An international group of researchers has developed a flexible thin-film perovskite solar cell with an efficiency of 21.0%.
The perovskite layer for the cell, which has an “n-i-p” layout, was fabricated with a metal-halide capping layer placed on top of a three-dimensional metal-halide perovskite film. This design provide hermetically sealed encapsulation, which is traditionally difficult in flexible perovskite cells, and also enhances the photocarrier properties at the interface between the perovskite film and the hole transport layer (HTL).
“This low-dimensional (LD) MHP capping layer not only reduces the propensity for fracture in bending but also provides protection against ingression of environmental species,” they explained in “Flexible perovskite solar cells with simultaneously improved efficiency, operational stability, and mechanical reliability,” which was recently published in Joule.

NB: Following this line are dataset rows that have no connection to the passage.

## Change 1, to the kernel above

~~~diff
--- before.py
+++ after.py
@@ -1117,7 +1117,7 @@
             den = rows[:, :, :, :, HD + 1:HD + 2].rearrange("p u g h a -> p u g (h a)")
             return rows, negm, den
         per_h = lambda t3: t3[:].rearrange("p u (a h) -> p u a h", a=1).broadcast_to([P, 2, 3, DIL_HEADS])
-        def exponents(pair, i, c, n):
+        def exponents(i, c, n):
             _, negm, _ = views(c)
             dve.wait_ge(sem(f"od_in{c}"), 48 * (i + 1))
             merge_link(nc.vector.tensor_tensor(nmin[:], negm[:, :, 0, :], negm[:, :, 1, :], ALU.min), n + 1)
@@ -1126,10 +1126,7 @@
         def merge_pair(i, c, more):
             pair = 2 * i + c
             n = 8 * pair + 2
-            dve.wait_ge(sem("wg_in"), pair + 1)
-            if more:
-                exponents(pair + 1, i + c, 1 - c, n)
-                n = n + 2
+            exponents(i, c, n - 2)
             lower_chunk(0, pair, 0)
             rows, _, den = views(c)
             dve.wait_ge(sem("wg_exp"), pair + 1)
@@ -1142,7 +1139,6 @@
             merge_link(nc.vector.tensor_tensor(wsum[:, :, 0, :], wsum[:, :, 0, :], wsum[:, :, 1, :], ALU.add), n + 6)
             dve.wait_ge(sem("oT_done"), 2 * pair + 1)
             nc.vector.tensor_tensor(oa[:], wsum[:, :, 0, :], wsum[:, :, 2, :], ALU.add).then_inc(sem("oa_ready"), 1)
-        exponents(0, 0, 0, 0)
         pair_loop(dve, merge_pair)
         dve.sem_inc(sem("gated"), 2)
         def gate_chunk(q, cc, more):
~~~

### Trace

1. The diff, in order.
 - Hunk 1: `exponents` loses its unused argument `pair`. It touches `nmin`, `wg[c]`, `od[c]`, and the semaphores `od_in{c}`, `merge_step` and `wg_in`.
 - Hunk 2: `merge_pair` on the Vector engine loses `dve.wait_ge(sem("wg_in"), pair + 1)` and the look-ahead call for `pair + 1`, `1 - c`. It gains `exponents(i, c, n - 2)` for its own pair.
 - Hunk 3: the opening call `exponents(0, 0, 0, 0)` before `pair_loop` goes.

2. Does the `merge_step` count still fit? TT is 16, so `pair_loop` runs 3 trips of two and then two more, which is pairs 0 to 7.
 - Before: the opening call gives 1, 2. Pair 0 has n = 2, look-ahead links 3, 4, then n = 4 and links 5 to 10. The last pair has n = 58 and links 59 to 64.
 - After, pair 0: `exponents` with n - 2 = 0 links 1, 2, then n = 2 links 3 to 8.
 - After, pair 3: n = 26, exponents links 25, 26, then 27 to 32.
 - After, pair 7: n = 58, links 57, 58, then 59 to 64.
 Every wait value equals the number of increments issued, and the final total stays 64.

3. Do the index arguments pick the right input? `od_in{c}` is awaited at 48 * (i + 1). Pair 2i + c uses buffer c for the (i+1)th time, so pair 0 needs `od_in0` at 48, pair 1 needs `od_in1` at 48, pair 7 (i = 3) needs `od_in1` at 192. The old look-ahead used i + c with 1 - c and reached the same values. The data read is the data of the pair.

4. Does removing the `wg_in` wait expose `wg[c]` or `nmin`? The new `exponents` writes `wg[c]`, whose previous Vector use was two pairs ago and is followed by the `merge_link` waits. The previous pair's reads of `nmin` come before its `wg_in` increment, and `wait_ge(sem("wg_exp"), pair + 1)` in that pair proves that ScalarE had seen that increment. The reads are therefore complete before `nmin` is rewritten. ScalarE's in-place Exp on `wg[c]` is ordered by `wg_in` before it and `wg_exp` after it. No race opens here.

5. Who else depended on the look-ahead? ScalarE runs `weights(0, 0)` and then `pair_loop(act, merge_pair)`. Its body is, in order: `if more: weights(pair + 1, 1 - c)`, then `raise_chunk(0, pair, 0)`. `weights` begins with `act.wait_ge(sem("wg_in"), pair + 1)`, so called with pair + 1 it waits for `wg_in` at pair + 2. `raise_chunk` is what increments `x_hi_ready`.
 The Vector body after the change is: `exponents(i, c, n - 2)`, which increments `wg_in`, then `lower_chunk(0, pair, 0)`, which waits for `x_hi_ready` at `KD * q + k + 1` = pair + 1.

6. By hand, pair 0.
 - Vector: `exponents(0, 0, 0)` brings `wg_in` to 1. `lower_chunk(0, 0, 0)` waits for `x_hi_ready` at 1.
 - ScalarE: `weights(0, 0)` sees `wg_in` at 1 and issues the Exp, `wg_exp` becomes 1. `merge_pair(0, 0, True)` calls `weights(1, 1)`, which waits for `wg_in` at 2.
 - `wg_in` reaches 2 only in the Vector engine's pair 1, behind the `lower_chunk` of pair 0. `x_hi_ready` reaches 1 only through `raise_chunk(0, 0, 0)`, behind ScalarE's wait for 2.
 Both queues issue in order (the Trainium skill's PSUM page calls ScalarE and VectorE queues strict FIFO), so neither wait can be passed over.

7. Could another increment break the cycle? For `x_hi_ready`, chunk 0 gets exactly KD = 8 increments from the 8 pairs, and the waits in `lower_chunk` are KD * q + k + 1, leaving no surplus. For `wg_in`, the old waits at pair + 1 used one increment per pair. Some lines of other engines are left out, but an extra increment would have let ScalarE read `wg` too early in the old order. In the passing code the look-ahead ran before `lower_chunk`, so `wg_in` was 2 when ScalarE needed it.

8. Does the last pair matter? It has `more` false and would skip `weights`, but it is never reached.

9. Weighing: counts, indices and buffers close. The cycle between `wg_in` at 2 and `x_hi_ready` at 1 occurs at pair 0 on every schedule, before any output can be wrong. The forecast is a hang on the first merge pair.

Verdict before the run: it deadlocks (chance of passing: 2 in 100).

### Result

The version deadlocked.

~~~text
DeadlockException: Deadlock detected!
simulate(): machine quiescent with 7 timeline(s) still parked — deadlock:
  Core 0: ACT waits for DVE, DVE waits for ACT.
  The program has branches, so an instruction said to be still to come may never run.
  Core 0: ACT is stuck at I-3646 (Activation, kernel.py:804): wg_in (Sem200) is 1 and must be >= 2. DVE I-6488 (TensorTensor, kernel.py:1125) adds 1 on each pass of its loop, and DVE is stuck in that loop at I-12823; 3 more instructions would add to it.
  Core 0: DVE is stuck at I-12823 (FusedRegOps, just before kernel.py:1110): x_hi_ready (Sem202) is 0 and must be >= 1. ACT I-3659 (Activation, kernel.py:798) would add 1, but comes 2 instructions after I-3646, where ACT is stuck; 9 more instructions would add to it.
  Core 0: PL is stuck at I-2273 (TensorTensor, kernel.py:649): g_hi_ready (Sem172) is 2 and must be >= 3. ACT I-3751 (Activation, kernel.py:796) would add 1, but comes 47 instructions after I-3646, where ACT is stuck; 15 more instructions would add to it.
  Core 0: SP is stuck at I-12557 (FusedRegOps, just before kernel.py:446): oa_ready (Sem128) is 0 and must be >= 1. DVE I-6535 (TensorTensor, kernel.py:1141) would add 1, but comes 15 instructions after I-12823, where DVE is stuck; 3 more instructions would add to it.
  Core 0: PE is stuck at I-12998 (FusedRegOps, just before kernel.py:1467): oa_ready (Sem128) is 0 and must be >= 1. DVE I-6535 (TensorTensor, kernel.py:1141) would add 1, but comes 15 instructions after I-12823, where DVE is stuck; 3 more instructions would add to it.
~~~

The MHP precursor was deposited through spin-coating on substrates made of fluorinated tin-oxide (FTO) and glass, followed by thermal annealing at 100 C. The perovskite layer was then sandwiched between a tin(IV) oxide (SnO2) electron transport layer (ETL) and an HTL made of Spiro-OMeTAD. Indium tin oxide (ITO) and gold (Au) were used as conducting electrodes on either side of the cell.
The device showed a short-circuit current density of 23.5 mA.cm2, an open-circuit voltage of 1.15 V, a fill factor (FF) of 0.779, and a power conversion efficiency of 21.0%. The academics described these results as unprecedented. A cell with the same architecture but without the LD MHP capping exhibited an efficiency of 18.4%. The cell with LD MHP capping also showed a degradation to only 90% of the initial efficiency after 800 hours, while the device without capping degraded to 79% after 475 hours.
The researchers also analyzed the solar cell through cyclic bend testing and found that LD/3D MHP thin films have “unprecedented” bending durability, as the cells can retain 81% of their initial efficiency after 20,000 cycles. This value for the cells without the capping layer was just 54%.
“This resistance to cracking in LD/3D MHP thin films has cascading beneficial effects,” the researchers said. “First, the LD MHP capping layer, in addition to protecting the underlying 3D MHP thin film from environmental degradation, reduces cracking in the 3D MHP thin film, which further prevents environmental attack.”
The research group included scientists from Brown University in the United States and École polytechnique fédérale de Lausanne, as well as the Dalian University of Technology and Shaanxi Normal University in China.